Your objective | Would you please copy each line below that includes the string "reshape"?

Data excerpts
********

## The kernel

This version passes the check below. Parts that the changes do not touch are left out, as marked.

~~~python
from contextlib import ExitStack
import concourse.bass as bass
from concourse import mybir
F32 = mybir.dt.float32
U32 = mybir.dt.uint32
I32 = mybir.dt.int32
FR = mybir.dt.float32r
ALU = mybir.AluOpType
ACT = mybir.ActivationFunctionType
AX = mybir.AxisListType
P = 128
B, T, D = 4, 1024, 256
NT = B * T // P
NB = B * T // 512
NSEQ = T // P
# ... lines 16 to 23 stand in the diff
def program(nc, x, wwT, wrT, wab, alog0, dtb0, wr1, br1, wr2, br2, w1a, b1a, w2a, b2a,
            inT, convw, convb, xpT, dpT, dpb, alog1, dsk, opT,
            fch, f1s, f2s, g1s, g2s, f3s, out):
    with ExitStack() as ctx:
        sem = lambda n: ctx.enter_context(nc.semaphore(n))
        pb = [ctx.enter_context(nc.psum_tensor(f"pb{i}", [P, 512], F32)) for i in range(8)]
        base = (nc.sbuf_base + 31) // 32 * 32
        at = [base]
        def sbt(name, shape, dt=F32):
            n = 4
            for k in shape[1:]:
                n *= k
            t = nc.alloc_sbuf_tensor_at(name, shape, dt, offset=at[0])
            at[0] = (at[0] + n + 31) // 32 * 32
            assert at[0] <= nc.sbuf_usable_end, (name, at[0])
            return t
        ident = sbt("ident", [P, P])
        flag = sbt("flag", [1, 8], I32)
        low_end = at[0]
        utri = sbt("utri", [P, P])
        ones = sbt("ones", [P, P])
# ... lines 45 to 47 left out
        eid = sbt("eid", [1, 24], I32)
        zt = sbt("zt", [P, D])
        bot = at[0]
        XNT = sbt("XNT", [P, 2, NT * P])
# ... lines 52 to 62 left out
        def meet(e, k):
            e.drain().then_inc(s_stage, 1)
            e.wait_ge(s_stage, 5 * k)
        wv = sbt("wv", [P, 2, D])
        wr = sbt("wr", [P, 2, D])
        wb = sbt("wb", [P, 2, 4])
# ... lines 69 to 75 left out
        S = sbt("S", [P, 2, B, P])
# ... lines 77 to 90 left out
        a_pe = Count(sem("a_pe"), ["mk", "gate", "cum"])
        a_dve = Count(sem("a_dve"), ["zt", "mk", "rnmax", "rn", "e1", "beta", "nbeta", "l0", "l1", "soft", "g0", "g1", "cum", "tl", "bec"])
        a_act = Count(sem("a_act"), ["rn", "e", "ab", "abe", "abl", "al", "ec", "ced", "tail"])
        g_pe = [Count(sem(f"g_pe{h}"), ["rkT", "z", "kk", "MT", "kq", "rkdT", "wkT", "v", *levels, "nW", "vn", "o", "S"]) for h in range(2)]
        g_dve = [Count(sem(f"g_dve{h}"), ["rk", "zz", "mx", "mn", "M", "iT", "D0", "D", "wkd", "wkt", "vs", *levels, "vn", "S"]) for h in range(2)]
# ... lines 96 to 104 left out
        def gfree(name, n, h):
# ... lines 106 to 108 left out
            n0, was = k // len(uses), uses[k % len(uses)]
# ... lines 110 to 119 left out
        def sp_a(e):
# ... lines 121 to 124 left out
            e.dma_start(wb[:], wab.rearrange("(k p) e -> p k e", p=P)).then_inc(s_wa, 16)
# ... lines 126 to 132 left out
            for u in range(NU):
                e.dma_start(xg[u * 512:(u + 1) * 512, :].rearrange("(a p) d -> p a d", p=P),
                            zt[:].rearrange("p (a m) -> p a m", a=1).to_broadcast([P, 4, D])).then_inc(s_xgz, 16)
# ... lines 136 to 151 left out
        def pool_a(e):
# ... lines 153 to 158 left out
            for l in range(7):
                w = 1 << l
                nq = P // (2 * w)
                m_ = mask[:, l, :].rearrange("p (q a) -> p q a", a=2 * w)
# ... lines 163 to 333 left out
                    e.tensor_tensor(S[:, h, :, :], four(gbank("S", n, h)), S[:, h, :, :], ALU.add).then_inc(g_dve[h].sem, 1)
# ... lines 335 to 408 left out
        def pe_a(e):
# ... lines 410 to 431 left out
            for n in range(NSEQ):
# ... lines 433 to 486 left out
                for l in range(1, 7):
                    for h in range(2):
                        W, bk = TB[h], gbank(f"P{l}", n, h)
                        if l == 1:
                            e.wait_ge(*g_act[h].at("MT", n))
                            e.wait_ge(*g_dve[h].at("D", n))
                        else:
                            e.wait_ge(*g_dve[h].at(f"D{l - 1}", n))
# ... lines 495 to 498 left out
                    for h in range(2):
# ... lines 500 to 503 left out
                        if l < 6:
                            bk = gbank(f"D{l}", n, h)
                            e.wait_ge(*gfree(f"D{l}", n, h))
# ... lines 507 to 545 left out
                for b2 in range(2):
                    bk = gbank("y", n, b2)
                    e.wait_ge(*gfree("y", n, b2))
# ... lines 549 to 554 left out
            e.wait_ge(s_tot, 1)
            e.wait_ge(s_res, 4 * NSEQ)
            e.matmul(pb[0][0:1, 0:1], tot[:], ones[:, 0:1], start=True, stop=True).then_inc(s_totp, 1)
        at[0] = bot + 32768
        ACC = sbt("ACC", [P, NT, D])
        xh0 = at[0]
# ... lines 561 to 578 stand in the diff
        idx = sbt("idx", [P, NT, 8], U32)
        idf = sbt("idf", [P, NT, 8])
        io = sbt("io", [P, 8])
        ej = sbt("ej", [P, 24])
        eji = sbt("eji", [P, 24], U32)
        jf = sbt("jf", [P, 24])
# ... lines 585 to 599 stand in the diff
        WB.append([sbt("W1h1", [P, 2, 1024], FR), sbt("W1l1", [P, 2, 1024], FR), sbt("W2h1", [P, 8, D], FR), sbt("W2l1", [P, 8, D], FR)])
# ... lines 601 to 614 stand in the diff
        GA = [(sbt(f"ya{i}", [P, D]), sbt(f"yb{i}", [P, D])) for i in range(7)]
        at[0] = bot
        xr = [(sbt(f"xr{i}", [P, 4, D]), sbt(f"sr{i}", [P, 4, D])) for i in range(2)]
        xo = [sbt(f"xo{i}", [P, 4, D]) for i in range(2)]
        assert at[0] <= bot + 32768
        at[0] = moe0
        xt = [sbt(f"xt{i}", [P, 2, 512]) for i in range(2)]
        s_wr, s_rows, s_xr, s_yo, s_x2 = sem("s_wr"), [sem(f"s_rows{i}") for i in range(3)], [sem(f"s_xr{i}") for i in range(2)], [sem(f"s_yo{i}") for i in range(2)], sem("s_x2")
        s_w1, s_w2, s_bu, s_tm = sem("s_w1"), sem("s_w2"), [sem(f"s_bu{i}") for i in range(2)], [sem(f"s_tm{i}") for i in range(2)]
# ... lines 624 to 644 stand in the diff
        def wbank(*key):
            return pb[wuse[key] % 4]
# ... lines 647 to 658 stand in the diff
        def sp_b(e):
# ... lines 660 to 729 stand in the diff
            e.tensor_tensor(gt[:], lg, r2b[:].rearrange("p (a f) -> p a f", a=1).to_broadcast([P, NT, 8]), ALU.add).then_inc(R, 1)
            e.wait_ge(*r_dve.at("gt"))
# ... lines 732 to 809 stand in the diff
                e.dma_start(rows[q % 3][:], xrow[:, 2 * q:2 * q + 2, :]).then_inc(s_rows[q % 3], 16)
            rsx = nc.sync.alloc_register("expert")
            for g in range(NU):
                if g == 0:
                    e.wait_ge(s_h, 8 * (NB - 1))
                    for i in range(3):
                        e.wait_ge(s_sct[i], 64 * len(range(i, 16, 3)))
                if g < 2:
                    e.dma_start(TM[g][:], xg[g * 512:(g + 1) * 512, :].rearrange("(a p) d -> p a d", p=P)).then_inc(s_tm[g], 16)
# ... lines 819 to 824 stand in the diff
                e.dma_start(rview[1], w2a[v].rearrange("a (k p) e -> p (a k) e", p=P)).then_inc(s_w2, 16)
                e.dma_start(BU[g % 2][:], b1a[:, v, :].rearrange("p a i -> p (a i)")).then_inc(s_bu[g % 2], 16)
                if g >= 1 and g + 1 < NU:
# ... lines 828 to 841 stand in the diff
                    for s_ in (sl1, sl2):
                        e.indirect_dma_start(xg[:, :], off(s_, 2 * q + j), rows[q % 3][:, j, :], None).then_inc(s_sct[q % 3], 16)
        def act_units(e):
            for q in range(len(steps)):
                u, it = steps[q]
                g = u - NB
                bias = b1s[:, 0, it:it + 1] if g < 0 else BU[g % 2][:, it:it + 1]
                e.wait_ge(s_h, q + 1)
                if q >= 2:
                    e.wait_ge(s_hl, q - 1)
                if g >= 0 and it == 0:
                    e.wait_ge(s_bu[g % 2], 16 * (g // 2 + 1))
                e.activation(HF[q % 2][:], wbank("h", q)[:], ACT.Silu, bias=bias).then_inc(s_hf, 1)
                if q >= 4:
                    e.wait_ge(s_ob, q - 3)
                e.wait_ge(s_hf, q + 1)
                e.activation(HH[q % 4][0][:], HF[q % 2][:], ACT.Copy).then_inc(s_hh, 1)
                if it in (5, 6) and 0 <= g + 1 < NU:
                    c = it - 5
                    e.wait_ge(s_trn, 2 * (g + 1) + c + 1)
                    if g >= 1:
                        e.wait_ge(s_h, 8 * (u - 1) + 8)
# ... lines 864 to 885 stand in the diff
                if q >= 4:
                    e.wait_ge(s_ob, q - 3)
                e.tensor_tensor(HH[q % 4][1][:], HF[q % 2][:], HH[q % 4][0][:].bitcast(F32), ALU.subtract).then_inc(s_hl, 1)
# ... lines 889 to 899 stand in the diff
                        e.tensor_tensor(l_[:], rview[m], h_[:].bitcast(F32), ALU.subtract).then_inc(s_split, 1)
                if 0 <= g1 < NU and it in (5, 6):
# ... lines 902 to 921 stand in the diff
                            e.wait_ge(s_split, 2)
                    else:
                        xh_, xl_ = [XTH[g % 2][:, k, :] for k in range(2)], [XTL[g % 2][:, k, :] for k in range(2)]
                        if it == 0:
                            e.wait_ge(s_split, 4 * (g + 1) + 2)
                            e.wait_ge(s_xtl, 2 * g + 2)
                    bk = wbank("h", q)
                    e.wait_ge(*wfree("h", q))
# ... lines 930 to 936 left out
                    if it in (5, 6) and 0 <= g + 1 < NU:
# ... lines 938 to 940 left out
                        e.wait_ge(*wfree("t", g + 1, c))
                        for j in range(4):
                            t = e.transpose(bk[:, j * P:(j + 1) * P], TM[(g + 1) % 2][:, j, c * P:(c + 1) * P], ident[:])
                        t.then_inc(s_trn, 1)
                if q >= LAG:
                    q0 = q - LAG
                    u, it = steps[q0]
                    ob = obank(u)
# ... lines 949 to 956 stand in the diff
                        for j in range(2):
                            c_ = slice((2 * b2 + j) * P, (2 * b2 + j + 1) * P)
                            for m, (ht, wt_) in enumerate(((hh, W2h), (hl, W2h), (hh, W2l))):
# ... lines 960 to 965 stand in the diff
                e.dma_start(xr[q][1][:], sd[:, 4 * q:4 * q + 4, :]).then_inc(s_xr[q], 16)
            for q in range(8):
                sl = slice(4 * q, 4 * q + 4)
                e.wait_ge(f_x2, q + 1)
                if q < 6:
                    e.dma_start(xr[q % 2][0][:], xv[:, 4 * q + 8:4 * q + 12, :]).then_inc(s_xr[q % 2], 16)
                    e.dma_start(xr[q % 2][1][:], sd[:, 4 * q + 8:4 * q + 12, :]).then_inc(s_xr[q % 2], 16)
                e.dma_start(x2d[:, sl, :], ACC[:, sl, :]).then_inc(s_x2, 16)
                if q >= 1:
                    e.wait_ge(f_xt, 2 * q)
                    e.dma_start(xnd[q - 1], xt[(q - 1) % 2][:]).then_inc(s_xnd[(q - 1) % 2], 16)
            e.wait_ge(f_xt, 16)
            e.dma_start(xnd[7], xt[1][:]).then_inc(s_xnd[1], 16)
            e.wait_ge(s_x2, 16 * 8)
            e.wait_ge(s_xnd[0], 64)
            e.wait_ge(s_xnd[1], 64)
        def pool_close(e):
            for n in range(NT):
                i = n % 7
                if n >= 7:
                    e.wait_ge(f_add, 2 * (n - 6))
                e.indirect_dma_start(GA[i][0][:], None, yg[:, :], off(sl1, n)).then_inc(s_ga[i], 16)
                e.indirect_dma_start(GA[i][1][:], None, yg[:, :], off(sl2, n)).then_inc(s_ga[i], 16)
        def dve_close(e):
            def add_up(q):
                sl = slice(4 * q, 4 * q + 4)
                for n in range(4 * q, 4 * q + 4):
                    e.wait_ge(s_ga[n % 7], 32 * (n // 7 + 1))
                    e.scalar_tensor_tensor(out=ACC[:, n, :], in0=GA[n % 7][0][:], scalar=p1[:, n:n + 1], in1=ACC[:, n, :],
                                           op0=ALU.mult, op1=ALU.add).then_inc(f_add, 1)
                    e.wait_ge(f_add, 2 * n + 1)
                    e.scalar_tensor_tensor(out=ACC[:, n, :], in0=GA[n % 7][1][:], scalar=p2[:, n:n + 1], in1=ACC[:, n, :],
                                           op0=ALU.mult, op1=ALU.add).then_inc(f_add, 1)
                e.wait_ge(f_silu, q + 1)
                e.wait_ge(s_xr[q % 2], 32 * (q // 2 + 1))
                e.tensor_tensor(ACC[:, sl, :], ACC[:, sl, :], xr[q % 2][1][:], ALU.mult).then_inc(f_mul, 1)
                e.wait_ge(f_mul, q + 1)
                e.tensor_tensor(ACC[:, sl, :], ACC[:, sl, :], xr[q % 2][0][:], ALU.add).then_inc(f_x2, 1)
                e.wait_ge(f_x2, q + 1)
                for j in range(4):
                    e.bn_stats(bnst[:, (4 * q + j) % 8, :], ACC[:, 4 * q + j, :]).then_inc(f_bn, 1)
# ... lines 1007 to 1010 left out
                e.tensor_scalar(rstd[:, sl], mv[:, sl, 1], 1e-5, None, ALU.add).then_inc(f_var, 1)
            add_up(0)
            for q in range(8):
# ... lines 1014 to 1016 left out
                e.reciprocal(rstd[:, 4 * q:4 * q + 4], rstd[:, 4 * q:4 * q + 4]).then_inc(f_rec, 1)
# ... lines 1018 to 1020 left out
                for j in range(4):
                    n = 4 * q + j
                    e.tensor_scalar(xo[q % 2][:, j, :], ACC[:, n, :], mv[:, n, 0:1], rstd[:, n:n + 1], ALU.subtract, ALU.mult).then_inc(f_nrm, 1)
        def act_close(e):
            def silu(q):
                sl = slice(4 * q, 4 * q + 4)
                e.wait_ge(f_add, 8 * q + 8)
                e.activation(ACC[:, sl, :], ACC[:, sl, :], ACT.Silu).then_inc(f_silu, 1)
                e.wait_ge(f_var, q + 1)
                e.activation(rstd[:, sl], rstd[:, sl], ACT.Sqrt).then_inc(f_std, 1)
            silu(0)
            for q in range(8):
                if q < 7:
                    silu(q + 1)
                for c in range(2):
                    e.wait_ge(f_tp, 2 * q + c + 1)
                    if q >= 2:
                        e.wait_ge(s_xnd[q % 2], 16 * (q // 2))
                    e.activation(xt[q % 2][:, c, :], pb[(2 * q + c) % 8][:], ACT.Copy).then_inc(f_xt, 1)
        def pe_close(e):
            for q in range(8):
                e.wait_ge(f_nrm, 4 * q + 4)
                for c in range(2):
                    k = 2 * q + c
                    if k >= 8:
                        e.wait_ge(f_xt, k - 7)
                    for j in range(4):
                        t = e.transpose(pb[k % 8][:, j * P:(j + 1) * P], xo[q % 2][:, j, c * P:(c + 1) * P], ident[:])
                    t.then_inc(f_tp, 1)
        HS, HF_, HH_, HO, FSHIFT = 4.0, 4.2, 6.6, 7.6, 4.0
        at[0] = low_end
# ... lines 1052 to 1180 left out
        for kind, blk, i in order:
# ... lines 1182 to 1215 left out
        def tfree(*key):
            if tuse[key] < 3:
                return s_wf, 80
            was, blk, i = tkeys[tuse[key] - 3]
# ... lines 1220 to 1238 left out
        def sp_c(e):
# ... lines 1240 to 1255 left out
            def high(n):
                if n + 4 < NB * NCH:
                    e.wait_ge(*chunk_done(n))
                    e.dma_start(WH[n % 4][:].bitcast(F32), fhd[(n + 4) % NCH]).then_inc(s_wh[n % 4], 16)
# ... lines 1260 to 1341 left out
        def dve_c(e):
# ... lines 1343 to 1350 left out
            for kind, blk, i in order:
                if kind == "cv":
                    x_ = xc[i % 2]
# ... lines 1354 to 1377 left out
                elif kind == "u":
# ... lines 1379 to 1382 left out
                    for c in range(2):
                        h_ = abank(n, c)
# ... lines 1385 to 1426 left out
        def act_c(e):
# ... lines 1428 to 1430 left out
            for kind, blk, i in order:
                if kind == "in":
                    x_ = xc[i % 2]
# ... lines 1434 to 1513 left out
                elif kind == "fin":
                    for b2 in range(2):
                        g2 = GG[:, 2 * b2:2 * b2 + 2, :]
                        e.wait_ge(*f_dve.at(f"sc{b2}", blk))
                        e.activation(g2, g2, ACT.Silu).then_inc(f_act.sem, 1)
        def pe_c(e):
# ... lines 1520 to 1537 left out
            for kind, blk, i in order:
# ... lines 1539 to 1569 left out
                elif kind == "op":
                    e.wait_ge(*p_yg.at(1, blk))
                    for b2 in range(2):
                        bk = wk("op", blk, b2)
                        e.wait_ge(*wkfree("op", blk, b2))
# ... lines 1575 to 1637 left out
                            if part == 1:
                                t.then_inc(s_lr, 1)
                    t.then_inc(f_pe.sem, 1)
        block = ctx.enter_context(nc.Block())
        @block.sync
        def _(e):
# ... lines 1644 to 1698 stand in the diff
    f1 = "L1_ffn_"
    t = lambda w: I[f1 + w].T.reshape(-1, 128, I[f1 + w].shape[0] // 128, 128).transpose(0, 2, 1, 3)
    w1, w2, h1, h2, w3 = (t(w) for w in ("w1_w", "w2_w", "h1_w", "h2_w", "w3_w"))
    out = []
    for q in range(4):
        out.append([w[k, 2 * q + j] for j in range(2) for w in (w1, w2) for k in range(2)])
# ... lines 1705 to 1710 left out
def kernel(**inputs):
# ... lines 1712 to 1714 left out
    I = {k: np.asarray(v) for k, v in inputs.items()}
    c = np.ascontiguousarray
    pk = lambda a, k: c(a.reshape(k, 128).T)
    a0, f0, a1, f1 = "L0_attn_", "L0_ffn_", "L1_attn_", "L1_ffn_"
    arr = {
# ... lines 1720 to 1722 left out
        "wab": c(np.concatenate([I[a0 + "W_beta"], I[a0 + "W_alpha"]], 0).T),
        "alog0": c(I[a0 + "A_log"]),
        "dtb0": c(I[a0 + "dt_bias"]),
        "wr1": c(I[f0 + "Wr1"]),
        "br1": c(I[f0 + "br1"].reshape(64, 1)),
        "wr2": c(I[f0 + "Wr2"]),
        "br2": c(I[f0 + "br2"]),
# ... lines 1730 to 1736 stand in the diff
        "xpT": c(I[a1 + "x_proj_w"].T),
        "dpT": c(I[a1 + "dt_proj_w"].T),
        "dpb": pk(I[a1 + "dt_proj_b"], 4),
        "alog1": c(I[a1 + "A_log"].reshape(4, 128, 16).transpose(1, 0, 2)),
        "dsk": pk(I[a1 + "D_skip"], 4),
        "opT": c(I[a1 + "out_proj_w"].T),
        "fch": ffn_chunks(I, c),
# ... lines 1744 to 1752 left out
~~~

********

Task result |
    t = lambda w: I[f1 + w].T.reshape(-1, 128, I[f1 + w].shape[0] // 128, 128).transpose(0, 2, 1, 3)
    pk = lambda a, k: c(a.reshape(k, 128).T)
        "br1": c(I[f0 + "br1"].reshape(64, 1)),
        "alog1": c(I[a1 + "A_log"].reshape(4, 128, 16).transpose(1, 0, 2)),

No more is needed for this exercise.